## Your assignment
Copy the lines exactly. Begin at the first line of the data and stop after the line with "16.0, None, ALU.add))".

(Records from a dataset)
▬▬▬
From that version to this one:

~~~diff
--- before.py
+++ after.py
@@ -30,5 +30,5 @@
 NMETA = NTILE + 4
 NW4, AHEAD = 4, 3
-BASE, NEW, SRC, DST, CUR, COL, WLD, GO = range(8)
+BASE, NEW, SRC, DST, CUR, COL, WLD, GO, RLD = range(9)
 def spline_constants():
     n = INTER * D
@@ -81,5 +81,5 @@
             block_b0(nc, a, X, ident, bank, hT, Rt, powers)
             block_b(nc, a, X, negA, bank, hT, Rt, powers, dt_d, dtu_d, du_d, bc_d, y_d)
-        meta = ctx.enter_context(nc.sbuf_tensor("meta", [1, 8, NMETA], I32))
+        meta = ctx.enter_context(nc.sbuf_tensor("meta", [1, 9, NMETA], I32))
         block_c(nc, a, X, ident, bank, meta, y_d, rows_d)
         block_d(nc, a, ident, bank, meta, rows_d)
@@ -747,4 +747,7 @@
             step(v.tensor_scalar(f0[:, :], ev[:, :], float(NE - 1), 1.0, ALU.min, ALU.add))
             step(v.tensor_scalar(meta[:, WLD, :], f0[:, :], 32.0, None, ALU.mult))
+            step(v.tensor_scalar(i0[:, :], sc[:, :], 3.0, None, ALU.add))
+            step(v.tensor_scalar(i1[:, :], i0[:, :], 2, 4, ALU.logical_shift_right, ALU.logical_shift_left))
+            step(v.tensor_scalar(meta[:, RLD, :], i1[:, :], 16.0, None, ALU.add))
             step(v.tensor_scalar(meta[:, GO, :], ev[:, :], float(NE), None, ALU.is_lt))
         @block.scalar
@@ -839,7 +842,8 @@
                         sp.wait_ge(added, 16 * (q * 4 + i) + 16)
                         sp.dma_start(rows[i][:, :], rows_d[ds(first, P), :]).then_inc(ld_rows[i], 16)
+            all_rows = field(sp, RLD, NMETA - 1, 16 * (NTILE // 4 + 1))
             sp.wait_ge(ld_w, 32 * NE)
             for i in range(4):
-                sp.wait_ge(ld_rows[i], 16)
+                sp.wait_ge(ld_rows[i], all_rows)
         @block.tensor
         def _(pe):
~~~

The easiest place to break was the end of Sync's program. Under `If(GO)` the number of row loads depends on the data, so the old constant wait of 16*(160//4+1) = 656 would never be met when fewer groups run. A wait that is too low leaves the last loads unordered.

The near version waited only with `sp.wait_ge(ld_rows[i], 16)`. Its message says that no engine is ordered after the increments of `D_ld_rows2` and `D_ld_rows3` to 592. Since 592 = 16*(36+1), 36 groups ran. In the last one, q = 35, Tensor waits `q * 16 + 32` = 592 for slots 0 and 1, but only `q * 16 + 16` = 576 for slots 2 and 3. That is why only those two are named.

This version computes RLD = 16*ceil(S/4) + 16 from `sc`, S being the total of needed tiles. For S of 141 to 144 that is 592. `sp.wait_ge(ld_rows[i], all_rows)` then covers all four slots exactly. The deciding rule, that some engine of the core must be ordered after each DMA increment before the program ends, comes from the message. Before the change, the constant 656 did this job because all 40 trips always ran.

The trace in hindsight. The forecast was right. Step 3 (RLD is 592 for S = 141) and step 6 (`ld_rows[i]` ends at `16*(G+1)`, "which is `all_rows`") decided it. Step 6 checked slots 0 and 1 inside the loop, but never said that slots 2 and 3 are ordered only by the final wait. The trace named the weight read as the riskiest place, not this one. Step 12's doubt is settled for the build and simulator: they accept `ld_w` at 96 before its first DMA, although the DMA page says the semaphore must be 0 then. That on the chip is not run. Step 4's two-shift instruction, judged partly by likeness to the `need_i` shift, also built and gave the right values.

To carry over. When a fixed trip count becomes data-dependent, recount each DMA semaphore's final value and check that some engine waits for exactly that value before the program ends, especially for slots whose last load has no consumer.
▬▬▬
## Response for this exercise
From that version to this one:

~~~diff
--- before.py
+++ after.py
@@ -30,5 +30,5 @@
 NMETA = NTILE + 4
 NW4, AHEAD = 4, 3
-BASE, NEW, SRC, DST, CUR, COL, WLD, GO = range(8)
+BASE, NEW, SRC, DST, CUR, COL, WLD, GO, RLD = range(9)
 def spline_constants():
     n = INTER * D
@@ -81,5 +81,5 @@
             block_b0(nc, a, X, ident, bank, hT, Rt, powers)
             block_b(nc, a, X, negA, bank, hT, Rt, powers, dt_d, dtu_d, du_d, bc_d, y_d)
-        meta = ctx.enter_context(nc.sbuf_tensor("meta", [1, 8, NMETA], I32))
+        meta = ctx.enter_context(nc.sbuf_tensor("meta", [1, 9, NMETA], I32))
         block_c(nc, a, X, ident, bank, meta, y_d, rows_d)
         block_d(nc, a, ident, bank, meta, rows_d)
@@ -747,4 +747,7 @@
             step(v.tensor_scalar(f0[:, :], ev[:, :], float(NE - 1), 1.0, ALU.min, ALU.add))
             step(v.tensor_scalar(meta[:, WLD, :], f0[:, :], 32.0, None, ALU.mult))
+            step(v.tensor_scalar(i0[:, :], sc[:, :], 3.0, None, ALU.add))
+            step(v.tensor_scalar(i1[:, :], i0[:, :], 2, 4, ALU.logical_shift_right, ALU.logical_shift_left))
+            step(v.tensor_scalar(meta[:, RLD, :], i1[:, :], 16.0, None, ALU.add))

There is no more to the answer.